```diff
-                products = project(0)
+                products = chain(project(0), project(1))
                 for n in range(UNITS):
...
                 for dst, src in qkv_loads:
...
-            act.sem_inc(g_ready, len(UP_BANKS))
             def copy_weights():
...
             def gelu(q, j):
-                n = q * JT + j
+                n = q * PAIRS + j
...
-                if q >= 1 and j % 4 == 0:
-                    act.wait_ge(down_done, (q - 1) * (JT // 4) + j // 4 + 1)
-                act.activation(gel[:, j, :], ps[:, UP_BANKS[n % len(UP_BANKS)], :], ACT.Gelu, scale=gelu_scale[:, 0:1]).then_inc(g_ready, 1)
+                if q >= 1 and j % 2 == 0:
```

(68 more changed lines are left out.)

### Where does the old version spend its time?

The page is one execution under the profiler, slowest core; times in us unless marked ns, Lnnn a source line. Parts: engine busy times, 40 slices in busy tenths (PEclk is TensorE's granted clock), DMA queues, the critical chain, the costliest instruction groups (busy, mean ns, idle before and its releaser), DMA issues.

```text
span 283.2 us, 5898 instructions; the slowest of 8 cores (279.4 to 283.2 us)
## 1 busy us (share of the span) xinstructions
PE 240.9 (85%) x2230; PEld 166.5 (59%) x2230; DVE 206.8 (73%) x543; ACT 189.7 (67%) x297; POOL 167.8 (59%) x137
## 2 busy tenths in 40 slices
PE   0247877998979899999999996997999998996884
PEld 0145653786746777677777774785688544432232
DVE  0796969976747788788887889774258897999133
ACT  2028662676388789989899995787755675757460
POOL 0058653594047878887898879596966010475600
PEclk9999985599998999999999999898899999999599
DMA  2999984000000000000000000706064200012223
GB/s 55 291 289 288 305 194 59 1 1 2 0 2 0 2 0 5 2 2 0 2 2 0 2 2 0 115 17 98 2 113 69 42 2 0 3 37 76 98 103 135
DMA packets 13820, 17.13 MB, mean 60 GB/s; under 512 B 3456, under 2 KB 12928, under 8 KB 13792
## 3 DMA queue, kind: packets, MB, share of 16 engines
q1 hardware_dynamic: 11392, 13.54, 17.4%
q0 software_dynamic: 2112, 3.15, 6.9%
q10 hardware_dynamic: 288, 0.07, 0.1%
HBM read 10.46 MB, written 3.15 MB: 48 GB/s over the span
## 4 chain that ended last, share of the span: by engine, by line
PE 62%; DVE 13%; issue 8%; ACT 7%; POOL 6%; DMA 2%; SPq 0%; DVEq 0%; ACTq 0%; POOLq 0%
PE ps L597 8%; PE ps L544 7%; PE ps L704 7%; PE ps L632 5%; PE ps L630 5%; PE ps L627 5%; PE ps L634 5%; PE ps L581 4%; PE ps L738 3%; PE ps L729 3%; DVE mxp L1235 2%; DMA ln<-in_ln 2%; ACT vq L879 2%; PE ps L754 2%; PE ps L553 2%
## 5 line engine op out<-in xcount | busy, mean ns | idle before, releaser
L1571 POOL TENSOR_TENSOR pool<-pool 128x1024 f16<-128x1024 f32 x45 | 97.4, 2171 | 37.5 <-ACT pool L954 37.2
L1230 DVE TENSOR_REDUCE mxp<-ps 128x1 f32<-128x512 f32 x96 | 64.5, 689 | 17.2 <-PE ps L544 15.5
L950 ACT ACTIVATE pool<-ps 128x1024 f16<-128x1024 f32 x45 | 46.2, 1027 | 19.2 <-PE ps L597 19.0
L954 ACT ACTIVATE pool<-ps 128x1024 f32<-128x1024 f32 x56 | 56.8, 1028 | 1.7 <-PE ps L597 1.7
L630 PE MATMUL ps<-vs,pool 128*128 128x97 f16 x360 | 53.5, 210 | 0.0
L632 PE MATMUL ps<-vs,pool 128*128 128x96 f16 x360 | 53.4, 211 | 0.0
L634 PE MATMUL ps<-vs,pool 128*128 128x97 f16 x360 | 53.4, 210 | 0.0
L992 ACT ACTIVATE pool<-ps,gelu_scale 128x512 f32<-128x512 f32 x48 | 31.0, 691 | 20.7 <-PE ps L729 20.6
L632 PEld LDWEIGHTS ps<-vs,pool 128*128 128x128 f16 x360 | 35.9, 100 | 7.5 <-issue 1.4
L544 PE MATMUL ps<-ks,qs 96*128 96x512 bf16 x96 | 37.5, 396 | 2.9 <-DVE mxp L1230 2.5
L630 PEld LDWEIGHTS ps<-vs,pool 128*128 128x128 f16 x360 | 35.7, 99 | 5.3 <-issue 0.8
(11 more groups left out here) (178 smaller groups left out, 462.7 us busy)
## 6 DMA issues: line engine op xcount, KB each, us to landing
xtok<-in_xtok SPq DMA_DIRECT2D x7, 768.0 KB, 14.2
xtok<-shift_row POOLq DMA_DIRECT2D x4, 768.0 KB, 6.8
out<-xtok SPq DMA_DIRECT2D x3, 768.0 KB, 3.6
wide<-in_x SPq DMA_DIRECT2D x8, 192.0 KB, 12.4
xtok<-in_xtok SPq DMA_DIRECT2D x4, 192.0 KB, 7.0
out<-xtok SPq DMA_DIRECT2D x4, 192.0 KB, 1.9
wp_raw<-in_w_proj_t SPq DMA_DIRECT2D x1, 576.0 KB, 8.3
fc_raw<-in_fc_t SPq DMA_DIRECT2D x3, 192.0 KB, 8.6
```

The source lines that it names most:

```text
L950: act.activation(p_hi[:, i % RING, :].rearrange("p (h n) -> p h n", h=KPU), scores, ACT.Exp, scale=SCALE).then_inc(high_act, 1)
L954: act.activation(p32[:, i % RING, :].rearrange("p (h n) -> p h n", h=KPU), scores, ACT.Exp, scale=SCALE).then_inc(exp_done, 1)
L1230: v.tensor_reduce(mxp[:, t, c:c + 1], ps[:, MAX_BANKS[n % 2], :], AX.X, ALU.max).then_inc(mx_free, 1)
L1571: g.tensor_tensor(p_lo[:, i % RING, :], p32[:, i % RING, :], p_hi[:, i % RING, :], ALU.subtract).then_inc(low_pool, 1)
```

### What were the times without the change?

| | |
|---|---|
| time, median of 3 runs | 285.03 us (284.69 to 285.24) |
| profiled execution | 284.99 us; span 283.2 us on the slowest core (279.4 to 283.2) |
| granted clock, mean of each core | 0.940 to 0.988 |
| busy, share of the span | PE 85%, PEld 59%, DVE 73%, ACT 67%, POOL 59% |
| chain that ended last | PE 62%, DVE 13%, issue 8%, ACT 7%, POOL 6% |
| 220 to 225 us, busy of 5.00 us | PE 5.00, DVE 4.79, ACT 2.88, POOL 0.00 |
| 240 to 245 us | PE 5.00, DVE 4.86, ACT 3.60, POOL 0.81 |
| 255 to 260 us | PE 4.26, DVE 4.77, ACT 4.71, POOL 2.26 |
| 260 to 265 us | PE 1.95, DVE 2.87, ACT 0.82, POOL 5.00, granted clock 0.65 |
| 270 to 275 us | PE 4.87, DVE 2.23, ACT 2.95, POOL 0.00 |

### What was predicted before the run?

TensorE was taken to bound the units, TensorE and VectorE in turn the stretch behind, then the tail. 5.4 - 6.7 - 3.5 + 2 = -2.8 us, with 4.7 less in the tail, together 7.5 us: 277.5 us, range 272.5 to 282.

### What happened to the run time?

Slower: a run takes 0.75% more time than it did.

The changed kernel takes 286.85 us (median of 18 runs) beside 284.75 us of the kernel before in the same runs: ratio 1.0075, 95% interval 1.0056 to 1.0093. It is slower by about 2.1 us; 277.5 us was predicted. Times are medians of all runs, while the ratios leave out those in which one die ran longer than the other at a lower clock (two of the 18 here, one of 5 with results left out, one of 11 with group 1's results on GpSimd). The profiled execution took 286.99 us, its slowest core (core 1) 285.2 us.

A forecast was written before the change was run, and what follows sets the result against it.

== == ==

## TASK DESCRIPTION
Which lines above include the word "span"? Show each one.

## EXPECTED OUTPUT
span 283.2 us, 5898 instructions; the slowest of 8 cores (279.4 to 283.2 us)
## 1 busy us (share of the span) xinstructions
HBM read 10.46 MB, written 3.15 MB: 48 GB/s over the span
## 4 chain that ended last, share of the span: by engine, by line
| profiled execution | 284.99 us; span 283.2 us on the slowest core (279.4 to 283.2) |
| busy, share of the span | PE 85%, PEld 59%, DVE 73%, ACT 67%, POOL 59% |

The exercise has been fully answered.